[kwlug-disc] Wordpress themes must be GPL
Andrew Kohlsmith (mailing lists account)
aklists at mixdown.ca
Mon Jul 26 16:31:22 EDT 2010
On Monday, July 26, 2010 03:42:02 pm Khalid Baheyeldin wrote:
> > Do you have any links to this effect? I don't doubt it, but I'd like to
> > read
> > more about it.
> Here is Matt Asay, who used to write a blog on CNET on Open Source,
> and was an executive at Alfresco (an Open Source dual licensed Java
> Enterprise Content Management system).
[ much reading snipped ]
Wow, thanks for such detailed links! I did a quick read just now, but I'm
going to go back over these links later on, as it is interesting to see how he
has changed his position somewhat. My cursory read left me with the
impression that he is less enchanted with the GPL because of the "cheese
touch" syndrom: it makes others afraid to touch it lest they have to make
their proprietary code available due to "contamination".
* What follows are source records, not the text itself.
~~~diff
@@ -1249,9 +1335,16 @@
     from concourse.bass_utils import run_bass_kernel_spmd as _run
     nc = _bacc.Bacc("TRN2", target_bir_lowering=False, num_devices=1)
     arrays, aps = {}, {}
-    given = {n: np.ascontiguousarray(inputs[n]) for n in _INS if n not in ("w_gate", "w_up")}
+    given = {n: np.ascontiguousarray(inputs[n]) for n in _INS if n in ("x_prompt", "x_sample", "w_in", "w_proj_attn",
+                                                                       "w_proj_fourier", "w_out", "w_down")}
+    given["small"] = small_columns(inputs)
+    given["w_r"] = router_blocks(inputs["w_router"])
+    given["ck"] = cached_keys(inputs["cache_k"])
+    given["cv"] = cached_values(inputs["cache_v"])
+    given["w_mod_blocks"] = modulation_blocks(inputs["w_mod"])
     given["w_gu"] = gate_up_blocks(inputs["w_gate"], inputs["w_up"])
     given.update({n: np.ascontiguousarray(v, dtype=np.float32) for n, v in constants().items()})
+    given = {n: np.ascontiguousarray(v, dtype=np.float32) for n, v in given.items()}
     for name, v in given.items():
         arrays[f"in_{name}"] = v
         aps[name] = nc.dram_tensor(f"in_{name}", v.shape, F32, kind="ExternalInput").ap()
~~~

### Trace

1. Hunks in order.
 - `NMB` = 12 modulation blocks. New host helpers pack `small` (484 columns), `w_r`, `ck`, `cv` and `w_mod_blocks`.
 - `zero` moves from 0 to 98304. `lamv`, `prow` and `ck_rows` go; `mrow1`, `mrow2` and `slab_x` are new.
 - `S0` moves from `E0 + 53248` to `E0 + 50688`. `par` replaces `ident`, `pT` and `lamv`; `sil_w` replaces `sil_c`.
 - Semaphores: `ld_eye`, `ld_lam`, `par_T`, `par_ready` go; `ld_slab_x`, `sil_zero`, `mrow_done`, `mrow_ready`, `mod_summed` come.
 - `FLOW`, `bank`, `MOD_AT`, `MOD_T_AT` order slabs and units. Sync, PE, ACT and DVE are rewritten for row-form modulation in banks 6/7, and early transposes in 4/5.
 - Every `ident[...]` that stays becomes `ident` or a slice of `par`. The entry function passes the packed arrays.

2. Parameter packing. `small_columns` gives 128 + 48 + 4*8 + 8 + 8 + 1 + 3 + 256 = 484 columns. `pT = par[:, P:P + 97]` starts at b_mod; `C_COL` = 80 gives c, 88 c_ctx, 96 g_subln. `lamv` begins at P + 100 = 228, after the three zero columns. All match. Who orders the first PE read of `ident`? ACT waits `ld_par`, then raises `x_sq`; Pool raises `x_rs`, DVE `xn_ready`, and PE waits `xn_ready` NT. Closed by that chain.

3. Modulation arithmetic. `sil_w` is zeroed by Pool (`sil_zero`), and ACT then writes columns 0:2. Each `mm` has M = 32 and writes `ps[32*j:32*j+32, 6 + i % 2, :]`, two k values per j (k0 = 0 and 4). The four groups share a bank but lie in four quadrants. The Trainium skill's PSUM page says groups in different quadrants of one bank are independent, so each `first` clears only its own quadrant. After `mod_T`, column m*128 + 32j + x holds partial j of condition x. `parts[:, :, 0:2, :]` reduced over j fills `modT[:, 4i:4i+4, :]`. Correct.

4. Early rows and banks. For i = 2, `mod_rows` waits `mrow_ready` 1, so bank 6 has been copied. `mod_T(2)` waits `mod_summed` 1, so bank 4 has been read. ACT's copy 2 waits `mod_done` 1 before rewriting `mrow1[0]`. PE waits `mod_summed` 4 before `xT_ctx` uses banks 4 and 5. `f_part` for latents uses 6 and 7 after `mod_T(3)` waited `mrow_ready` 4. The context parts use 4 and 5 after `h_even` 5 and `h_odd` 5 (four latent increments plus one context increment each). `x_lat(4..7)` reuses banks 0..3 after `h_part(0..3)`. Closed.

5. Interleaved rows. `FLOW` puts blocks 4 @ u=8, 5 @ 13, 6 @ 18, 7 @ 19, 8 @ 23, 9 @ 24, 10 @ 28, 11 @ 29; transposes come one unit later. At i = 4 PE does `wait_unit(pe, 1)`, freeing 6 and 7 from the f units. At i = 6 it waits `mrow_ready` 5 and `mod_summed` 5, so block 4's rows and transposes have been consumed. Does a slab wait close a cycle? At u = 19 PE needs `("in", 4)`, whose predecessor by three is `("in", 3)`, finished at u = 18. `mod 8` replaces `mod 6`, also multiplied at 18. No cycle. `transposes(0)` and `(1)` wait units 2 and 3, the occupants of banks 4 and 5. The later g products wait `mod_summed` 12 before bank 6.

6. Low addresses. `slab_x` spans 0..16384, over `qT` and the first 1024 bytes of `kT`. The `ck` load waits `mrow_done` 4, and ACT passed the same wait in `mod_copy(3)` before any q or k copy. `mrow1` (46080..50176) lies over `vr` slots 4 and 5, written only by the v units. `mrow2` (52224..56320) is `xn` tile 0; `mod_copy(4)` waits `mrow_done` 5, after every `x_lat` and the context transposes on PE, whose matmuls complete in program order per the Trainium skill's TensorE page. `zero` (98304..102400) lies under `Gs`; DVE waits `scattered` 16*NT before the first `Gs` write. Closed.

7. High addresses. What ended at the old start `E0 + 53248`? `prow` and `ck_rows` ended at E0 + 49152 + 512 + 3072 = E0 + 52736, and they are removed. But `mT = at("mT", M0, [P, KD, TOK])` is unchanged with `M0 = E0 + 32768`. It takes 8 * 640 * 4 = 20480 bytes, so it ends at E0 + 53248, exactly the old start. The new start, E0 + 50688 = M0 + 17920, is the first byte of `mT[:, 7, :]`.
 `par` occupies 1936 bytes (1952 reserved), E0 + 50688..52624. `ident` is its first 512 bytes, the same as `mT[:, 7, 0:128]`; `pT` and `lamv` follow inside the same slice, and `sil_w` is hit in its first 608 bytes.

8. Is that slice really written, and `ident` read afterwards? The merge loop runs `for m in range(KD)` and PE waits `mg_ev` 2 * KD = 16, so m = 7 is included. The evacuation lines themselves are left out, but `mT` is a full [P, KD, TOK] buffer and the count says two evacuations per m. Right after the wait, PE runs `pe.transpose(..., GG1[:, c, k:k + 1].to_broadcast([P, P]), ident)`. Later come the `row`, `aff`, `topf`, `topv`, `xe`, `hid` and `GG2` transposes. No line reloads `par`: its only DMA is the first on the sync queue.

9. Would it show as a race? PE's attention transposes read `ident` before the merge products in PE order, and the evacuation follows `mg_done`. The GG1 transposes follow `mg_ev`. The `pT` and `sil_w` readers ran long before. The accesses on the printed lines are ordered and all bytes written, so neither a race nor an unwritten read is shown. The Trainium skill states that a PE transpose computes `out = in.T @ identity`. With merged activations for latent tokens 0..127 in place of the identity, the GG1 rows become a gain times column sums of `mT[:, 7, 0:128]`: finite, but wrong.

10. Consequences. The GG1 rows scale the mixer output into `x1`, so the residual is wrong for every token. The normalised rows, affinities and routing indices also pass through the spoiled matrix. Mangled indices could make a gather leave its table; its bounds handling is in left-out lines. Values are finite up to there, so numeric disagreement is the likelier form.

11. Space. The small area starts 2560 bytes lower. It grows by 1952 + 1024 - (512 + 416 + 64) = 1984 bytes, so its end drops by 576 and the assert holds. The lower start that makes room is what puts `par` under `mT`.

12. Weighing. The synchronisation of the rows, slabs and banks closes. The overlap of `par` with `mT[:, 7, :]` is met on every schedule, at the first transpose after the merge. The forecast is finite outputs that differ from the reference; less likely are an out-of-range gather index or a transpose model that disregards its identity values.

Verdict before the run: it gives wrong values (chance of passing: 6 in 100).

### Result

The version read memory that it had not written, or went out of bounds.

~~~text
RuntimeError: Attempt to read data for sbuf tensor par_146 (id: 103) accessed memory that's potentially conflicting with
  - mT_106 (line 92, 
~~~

> But when you move to stuff that is interpreted and shares process space
> Wordpress or Drupal interpreted via PHP which runs inside Apache), things
> get more interesting. Is your module or theme "derived work"?
Linus made it blatantly clear that modules (code which links to the kernel) do
not have to be GPL. It appears that Wordpress and Drupal need to make very
clear statements as well. It seems that Wordpress has, and that's what this
whole thread was about. :-)
> Then don't give it away? And don't write extensions to GPL software then
> about the license ...
I agree. Personally I think that if all you want to do is develop or code you
are probably best suited for working as part of a larger corporation, maybe
even one that will pay you to write open-source software. If you are looking
for the ability to make money while relaxing... you need to don a few other
hats and be prepared to do businessy stuff so that you have a marketable
Just my $0.02 (+ HST).
> When you ride that wave, you play by the rules and give back your
> extensions under the same license.
> Otherwise, write it from scratch under a proprietary license and then sell
> it any way you want.
Agreed, but I am also thinking that in the case of themes Wordpress may have
shot themselves in the foot. If all you have are the standard themes and you
aren't inclined to write your own, you might decide that other software
(prettier software, since others aren't restricted to giving away their
themes) is more suited for your needs.
> I used to think like that, and even tried it for a while.
> I found that going to services is best, and freeing the software.
I agree with you.
> I agree that business people sell value, but they do care about the license
> Why is there such a thing as the BSA then? Why do they police proprietary
> usage (pirated or borrowed?)
The BSA exists because you need to be able to use a stick to enforce the "do
not copy my code" that proprietary software needs since they are making
(bucketloads) of money off of licensing.
But let's be honest: the BSA doesn't care about licensing. They care about
member fees and have to club people and scare monger in order to earn those
fees. The BSA would be a very different entity if they went after GPL
(it is my understanding that the BSA only visits people who violate the
licensing of the companies who pay them... I could be wrong about this.)
> Why do we see lawsuits where due diligence was not done for copyright?
Again, because the holder of the copyright has a business centered around
selling multiple copies of the same thing, and if they don't enforce the "you
can only get copies from me" aspect, they would not have a business.